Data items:
● ● ● ●
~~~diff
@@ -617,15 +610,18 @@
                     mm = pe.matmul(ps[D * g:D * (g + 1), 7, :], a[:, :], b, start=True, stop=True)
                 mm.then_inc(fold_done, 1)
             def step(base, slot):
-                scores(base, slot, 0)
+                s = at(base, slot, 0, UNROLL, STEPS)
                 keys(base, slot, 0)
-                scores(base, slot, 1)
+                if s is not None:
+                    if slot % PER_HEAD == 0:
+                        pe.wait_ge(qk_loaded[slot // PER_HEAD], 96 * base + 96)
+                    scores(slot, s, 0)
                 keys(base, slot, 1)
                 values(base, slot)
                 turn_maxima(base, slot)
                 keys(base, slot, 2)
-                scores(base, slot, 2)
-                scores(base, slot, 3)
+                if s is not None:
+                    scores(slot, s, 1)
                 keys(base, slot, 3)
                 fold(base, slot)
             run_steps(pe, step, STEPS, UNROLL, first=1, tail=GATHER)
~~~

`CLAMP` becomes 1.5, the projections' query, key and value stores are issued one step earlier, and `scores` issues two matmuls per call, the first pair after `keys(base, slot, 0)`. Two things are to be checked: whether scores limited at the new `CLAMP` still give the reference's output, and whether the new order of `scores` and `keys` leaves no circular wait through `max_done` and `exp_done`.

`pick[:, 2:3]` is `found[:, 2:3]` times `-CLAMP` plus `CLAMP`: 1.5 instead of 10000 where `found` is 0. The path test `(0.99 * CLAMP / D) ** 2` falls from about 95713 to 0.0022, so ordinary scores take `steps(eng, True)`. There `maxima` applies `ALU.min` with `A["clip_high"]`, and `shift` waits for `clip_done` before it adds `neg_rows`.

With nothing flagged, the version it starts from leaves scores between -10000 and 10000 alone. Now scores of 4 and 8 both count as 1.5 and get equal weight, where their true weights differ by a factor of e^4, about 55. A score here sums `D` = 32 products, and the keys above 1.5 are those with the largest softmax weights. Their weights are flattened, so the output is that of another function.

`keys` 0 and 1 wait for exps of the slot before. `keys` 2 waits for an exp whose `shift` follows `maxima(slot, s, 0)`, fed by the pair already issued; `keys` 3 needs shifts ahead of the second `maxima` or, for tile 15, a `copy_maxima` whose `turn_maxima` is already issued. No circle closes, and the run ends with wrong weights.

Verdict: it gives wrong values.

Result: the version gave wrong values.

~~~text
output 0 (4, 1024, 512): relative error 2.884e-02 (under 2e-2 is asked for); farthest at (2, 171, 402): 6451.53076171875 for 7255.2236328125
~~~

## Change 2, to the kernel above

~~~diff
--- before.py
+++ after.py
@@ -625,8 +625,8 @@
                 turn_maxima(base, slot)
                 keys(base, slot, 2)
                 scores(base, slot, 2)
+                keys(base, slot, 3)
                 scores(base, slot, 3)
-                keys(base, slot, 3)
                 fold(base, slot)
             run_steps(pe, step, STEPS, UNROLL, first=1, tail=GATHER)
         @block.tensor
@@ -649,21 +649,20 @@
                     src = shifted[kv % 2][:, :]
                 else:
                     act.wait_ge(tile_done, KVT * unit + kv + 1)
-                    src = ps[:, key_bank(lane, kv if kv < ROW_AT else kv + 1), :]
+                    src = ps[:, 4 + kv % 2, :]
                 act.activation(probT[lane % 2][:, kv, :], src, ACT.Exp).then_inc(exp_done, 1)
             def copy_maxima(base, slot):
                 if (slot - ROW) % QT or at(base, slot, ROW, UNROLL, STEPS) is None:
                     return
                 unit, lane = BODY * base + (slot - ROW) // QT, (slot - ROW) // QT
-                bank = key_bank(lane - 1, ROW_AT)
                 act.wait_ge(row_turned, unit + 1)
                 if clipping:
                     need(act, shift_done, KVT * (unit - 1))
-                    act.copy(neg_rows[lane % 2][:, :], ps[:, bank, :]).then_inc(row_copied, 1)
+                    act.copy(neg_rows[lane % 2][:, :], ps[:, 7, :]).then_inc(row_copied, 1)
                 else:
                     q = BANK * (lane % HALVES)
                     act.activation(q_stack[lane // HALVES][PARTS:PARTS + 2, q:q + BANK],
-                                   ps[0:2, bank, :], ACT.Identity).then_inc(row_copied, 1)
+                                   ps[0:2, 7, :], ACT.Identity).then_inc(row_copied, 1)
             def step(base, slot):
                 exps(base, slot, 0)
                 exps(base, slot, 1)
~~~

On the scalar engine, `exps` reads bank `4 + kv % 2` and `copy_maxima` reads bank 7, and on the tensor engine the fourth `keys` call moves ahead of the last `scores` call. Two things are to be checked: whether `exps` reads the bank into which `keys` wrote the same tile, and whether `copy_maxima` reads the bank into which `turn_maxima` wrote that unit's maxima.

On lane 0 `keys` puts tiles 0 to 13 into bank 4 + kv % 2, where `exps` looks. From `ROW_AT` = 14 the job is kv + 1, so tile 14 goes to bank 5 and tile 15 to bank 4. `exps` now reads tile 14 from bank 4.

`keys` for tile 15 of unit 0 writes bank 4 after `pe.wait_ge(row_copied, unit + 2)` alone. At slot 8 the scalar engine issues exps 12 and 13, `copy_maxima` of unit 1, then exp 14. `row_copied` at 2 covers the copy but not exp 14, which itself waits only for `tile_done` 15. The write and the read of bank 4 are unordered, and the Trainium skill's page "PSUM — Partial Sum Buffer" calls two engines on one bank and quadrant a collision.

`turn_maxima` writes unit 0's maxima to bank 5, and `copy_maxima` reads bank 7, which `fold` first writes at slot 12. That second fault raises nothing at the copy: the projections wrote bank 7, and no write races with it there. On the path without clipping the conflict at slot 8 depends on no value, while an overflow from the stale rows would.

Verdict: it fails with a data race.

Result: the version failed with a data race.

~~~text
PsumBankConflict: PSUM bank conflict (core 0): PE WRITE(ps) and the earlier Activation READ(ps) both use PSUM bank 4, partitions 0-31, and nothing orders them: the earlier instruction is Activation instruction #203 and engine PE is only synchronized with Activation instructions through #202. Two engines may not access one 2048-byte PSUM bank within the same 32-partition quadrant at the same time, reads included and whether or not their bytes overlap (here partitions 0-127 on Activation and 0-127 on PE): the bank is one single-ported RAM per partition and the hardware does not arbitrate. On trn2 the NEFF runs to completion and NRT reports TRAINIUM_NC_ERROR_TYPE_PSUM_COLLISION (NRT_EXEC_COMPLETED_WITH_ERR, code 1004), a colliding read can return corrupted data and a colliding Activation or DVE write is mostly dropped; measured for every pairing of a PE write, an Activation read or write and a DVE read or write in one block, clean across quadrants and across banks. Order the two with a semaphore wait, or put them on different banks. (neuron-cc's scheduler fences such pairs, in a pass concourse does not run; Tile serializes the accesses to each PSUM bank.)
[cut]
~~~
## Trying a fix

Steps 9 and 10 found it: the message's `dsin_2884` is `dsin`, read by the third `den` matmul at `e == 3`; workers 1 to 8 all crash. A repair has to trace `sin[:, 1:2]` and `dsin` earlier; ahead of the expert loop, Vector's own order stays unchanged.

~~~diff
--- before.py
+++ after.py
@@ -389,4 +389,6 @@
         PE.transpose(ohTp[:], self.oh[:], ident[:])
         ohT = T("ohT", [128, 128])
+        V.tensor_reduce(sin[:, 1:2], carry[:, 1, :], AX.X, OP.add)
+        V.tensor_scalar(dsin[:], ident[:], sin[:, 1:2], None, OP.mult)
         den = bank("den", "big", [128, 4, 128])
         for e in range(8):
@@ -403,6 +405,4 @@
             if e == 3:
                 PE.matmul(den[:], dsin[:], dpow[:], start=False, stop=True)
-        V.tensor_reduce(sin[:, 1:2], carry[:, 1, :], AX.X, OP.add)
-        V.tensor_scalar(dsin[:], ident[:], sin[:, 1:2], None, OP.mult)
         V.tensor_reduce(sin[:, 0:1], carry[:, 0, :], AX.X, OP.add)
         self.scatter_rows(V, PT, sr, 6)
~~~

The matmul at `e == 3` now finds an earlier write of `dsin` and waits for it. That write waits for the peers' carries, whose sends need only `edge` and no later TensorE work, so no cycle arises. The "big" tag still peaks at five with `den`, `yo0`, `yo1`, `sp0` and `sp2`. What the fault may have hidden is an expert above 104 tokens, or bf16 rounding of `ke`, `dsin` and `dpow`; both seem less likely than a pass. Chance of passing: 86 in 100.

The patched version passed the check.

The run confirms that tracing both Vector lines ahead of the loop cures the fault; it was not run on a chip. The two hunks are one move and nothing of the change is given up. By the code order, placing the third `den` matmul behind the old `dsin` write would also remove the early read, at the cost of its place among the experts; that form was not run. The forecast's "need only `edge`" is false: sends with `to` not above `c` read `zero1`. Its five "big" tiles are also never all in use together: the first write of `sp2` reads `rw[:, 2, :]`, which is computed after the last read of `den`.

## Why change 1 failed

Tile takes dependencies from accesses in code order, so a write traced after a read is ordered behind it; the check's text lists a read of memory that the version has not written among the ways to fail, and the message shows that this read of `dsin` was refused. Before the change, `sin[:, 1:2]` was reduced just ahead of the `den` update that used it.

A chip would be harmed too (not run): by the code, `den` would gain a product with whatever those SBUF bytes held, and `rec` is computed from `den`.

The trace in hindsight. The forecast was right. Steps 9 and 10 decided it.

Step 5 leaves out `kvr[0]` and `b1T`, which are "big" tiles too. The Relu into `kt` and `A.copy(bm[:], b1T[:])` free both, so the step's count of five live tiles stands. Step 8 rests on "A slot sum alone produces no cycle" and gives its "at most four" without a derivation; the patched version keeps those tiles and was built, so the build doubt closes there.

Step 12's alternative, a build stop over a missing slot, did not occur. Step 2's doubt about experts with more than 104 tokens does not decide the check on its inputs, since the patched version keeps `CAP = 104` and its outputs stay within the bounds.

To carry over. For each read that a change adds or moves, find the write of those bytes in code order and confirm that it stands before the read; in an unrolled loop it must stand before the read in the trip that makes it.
● ● ● ●
** Task instructions **
From the very first line of the records down to the line with "1.5 instead of", please write out each line exactly, including both ends and no other lines.

** Response area **
~~~diff
@@ -617,15 +610,18 @@
                     mm = pe.matmul(ps[D * g:D * (g + 1), 7, :], a[:, :], b, start=True, stop=True)
                 mm.then_inc(fold_done, 1)
             def step(base, slot):
-                scores(base, slot, 0)
+                s = at(base, slot, 0, UNROLL, STEPS)
                 keys(base, slot, 0)
-                scores(base, slot, 1)
+                if s is not None:
+                    if slot % PER_HEAD == 0:
+                        pe.wait_ge(qk_loaded[slot // PER_HEAD], 96 * base + 96)
+                    scores(slot, s, 0)
                 keys(base, slot, 1)
                 values(base, slot)
                 turn_maxima(base, slot)
                 keys(base, slot, 2)
-                scores(base, slot, 2)
-                scores(base, slot, 3)
+                if s is not None:
+                    scores(slot, s, 1)
                 keys(base, slot, 3)
                 fold(base, slot)
             run_steps(pe, step, STEPS, UNROLL, first=1, tail=GATHER)
~~~

`CLAMP` becomes 1.5, the projections' query, key and value stores are issued one step earlier, and `scores` issues two matmuls per call, the first pair after `keys(base, slot, 0)`. Two things are to be checked: whether scores limited at the new `CLAMP` still give the reference's output, and whether the new order of `scores` and `keys` leaves no circular wait through `max_done` and `exp_done`.

`pick[:, 2:3]` is `found[:, 2:3]` times `-CLAMP` plus `CLAMP`: 1.5 instead of 10000 where `found` is 0. The path test `(0.99 * CLAMP / D) ** 2` falls from about 95713 to 0.0022, so ordinary scores take `steps(eng, True)`. There `maxima` applies `ALU.min` with `A["clip_high"]`, and `shift` waits for `clip_done` before it adds `neg_rows`.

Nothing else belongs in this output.